Items listed in a dataset:

══════

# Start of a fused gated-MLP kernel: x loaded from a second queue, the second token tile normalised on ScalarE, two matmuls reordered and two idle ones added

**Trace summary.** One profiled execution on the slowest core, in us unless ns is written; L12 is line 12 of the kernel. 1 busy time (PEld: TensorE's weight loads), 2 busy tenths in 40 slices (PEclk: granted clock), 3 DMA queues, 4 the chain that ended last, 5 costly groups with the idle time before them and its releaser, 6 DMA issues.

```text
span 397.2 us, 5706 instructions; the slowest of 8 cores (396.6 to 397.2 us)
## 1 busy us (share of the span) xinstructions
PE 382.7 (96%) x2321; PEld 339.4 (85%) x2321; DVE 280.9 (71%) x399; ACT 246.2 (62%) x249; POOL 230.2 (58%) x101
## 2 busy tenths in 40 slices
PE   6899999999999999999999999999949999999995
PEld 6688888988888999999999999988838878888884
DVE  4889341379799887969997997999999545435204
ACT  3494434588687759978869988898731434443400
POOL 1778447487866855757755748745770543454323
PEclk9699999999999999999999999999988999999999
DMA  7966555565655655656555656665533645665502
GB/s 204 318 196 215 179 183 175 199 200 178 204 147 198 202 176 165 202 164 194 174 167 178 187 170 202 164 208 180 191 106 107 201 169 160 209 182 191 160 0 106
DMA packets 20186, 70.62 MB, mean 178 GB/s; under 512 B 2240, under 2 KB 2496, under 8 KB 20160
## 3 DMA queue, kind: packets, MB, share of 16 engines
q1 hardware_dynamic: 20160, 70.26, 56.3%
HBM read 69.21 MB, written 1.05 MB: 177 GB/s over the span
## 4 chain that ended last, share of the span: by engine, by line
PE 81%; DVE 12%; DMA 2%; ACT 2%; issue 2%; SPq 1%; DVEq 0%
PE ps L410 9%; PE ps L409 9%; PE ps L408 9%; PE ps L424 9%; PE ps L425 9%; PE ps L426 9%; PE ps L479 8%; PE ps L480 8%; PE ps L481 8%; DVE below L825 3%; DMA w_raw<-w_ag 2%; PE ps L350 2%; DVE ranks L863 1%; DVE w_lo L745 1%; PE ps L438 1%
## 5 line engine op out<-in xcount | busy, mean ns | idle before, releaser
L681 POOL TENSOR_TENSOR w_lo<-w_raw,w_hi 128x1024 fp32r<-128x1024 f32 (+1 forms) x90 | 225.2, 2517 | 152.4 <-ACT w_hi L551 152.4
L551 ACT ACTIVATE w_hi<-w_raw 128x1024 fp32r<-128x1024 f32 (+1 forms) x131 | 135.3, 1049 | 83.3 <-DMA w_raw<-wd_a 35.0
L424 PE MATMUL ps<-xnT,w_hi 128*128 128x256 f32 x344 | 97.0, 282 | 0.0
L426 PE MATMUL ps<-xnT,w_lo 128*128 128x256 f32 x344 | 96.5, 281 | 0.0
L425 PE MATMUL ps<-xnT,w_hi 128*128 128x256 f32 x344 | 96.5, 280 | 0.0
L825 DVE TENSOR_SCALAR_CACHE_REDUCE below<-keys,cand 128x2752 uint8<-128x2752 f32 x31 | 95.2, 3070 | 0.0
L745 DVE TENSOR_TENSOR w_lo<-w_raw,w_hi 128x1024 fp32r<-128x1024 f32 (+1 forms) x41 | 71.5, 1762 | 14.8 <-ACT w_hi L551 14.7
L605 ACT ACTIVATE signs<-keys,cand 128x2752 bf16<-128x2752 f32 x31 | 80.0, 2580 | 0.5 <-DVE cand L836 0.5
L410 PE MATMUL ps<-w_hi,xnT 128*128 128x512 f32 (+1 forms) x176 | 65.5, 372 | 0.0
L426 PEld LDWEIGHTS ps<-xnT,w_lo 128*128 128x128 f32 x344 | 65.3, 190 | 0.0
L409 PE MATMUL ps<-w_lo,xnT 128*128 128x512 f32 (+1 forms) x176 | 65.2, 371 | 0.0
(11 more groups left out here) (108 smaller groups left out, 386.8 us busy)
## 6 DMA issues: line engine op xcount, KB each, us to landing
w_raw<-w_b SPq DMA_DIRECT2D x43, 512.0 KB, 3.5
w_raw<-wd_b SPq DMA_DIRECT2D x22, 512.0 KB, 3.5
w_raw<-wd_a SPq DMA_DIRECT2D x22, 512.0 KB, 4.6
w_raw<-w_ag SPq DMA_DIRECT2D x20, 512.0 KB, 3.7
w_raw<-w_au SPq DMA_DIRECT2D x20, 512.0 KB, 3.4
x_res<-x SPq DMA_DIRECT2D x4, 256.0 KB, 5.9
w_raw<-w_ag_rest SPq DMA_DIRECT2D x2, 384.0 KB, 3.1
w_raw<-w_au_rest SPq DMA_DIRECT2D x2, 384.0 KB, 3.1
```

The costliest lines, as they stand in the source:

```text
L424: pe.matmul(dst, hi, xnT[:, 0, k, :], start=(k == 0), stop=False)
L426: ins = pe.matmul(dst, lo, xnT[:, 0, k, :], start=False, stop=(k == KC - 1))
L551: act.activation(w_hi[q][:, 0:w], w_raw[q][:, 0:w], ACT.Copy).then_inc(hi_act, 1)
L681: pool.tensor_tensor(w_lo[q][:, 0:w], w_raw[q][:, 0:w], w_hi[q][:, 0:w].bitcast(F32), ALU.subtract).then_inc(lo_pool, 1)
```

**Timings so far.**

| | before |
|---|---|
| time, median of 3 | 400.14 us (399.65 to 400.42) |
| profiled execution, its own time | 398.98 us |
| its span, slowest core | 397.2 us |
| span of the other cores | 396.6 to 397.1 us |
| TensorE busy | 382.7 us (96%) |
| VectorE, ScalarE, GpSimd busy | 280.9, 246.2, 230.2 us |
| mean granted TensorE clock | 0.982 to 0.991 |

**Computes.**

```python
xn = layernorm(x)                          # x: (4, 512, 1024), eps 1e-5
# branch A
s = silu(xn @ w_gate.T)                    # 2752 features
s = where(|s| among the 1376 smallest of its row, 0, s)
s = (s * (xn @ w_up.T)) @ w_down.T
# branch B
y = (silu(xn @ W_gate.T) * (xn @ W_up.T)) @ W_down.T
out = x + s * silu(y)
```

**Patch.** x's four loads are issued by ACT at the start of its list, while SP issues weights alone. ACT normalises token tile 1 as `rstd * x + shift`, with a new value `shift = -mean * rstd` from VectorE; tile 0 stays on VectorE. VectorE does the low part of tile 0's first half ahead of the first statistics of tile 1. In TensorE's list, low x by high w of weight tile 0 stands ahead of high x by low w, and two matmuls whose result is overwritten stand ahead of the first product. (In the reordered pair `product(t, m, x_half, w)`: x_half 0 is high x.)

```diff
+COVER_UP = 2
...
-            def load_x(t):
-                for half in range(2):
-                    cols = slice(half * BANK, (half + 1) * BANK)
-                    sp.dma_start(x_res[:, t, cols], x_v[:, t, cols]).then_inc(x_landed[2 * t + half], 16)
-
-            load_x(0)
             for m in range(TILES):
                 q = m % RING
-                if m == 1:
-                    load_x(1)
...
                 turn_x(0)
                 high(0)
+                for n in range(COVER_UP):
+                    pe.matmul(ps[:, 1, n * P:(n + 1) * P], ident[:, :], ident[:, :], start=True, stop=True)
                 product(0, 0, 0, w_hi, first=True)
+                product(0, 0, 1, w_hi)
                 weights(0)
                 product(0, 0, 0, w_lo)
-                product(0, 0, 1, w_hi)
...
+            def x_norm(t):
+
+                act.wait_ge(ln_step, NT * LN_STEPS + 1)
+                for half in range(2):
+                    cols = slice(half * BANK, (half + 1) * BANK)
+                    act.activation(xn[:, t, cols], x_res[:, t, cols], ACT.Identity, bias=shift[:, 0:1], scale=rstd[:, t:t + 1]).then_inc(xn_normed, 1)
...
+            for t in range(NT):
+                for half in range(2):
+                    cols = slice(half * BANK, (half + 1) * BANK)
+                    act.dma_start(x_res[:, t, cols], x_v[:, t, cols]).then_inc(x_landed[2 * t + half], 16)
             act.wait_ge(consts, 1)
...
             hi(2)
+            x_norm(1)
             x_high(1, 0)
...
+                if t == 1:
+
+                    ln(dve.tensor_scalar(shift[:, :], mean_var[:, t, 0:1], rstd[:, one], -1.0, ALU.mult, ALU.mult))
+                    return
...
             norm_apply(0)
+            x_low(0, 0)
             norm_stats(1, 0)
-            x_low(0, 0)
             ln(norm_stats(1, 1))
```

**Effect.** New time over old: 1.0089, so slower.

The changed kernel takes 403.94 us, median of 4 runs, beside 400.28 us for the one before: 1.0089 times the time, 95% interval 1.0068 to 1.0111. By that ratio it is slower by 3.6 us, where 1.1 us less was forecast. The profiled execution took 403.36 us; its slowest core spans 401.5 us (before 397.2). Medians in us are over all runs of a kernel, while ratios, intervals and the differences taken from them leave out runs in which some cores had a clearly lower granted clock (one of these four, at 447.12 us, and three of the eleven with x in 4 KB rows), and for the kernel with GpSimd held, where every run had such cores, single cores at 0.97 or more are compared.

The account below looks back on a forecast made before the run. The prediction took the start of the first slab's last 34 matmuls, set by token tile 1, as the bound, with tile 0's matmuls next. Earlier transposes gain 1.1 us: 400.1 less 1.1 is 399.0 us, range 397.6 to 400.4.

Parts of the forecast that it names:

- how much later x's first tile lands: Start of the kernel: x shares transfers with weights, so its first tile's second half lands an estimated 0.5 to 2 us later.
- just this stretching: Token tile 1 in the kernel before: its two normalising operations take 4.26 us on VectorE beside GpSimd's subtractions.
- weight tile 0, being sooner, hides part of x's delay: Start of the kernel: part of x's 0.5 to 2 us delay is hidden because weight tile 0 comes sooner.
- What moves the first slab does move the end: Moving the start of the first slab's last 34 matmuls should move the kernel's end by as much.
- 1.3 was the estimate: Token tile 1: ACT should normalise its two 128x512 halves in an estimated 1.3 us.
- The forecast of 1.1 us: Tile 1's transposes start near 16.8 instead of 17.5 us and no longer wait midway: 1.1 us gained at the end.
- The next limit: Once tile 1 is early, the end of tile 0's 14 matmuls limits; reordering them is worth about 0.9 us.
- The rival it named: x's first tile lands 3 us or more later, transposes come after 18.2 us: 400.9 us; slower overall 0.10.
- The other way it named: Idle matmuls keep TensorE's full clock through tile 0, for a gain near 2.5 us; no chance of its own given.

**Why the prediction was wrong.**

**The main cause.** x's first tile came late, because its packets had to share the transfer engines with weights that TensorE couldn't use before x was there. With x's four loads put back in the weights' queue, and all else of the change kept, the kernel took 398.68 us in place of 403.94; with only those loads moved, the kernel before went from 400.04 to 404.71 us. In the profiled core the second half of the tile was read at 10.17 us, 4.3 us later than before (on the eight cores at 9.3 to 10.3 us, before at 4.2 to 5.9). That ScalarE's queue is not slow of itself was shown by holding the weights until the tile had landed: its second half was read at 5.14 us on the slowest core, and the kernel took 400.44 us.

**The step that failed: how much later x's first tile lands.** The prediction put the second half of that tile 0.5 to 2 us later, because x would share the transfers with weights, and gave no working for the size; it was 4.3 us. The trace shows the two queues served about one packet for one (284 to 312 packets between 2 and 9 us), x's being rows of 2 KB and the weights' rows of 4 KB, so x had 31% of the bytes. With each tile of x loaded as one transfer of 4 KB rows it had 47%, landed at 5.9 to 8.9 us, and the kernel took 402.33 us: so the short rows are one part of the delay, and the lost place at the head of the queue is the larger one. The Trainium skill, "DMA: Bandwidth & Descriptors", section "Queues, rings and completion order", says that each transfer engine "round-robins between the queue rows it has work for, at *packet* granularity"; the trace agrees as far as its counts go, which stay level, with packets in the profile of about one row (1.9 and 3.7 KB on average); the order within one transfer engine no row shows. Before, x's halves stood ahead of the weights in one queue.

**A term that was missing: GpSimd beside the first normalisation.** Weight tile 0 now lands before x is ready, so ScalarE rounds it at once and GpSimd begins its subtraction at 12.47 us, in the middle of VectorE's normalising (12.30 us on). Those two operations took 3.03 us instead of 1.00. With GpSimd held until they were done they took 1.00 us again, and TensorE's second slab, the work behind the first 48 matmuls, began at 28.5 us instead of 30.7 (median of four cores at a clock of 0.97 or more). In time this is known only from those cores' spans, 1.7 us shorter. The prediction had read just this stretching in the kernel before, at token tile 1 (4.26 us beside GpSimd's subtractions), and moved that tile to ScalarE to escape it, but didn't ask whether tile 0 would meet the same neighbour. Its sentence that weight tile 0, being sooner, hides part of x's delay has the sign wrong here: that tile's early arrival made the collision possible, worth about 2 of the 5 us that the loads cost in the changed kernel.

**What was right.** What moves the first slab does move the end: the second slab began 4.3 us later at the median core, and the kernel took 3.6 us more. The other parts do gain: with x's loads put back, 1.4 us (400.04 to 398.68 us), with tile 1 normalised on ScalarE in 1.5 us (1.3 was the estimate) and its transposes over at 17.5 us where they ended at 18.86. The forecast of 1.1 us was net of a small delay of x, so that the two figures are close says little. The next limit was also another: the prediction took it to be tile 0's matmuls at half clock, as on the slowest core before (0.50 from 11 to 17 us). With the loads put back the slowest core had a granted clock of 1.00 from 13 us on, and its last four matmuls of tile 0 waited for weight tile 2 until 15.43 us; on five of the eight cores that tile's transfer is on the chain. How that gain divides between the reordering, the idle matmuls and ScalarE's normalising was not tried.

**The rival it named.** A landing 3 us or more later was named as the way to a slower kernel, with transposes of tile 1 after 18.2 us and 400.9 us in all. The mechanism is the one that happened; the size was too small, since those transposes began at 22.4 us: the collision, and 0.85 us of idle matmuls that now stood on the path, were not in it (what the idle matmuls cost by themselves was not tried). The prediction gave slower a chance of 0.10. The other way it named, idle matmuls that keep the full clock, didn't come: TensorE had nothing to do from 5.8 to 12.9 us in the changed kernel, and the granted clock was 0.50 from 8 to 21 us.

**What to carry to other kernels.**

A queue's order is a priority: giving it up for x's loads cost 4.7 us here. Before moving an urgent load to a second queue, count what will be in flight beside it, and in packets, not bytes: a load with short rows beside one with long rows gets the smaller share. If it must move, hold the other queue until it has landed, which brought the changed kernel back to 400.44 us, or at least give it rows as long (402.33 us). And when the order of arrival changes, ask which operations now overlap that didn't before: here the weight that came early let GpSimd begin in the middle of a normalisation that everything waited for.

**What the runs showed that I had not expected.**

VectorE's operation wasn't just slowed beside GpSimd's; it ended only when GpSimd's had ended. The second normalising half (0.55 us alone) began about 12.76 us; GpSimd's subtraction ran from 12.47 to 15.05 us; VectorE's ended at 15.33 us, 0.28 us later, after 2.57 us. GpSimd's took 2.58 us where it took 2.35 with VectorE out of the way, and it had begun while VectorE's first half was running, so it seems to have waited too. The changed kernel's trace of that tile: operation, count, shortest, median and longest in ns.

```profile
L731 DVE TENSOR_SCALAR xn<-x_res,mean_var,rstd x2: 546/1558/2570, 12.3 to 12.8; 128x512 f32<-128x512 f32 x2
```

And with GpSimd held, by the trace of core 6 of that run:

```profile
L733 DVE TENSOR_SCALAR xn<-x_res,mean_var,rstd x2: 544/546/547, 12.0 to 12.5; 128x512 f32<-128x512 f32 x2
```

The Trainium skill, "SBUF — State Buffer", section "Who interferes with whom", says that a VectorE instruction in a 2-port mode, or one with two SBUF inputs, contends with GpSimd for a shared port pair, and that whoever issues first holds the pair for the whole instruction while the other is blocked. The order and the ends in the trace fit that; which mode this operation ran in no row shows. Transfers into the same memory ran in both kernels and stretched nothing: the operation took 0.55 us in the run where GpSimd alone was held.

══════

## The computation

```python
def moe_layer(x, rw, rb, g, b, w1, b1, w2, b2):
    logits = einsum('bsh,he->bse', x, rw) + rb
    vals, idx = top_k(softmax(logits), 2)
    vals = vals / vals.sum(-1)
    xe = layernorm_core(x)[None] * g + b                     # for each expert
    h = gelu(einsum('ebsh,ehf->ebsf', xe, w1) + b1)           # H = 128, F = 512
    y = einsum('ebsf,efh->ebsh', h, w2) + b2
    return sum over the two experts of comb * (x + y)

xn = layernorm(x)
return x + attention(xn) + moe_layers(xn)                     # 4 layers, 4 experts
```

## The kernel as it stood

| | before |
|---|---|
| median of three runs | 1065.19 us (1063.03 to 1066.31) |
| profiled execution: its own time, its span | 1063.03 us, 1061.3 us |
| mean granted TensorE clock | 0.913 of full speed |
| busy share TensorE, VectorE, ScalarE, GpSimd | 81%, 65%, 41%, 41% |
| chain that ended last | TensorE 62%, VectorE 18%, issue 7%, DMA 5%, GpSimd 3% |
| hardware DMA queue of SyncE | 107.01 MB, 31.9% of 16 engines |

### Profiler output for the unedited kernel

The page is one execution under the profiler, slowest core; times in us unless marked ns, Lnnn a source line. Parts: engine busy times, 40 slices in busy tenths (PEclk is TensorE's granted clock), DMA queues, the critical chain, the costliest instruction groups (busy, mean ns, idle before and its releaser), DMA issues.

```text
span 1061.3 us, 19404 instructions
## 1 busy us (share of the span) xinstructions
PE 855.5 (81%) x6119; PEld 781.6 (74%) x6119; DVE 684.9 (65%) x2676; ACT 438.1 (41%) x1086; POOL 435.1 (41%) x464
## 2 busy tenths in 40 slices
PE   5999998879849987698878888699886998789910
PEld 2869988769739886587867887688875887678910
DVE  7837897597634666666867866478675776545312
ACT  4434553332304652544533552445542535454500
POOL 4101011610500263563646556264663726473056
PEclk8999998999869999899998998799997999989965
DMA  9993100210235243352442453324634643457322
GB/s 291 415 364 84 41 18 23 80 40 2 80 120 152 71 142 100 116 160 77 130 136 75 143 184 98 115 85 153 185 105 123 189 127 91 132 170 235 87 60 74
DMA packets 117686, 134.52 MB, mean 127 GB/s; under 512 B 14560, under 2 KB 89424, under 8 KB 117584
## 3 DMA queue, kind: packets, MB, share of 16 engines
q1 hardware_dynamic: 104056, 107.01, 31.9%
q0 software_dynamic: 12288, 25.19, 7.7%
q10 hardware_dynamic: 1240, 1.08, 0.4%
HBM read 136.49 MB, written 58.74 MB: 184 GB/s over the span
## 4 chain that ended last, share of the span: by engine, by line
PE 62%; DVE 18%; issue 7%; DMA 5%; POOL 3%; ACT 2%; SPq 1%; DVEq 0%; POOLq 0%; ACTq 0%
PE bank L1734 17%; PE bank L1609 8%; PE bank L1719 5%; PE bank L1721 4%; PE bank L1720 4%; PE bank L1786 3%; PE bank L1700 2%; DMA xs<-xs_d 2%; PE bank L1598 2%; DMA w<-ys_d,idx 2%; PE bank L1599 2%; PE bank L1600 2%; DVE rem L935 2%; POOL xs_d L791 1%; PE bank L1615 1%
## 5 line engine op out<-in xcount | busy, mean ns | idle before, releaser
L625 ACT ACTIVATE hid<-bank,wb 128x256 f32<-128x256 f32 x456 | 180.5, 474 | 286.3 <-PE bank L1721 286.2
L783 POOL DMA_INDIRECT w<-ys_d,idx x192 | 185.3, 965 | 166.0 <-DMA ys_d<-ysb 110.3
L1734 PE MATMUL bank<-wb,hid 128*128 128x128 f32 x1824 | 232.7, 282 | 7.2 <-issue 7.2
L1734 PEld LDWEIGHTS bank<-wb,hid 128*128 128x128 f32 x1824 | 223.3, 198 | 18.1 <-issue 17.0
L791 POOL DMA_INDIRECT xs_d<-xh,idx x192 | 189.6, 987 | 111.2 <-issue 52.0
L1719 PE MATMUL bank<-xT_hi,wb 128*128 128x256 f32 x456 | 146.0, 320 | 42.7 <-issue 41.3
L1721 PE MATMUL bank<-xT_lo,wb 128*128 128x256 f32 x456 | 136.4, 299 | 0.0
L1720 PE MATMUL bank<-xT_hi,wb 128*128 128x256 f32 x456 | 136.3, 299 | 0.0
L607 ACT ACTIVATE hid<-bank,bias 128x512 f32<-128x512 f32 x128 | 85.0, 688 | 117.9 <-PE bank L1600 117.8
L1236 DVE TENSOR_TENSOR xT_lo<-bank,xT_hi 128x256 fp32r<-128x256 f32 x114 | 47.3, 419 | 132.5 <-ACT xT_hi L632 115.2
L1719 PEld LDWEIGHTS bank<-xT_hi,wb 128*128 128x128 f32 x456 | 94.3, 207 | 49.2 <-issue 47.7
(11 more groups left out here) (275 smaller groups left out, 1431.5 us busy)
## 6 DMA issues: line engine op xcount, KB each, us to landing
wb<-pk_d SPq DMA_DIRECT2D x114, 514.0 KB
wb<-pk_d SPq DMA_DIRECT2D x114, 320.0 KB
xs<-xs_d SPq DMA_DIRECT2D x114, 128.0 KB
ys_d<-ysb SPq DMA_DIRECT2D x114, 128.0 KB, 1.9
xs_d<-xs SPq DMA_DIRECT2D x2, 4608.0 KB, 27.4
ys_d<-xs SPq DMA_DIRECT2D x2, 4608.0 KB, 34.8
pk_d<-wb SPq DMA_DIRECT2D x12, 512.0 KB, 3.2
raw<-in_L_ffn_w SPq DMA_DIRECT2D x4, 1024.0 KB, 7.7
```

══════

WHAT IS NEEDED: Using the records above, say how many lines contain the string "silu"; offer no other text.

RESPONSE BELOW: 3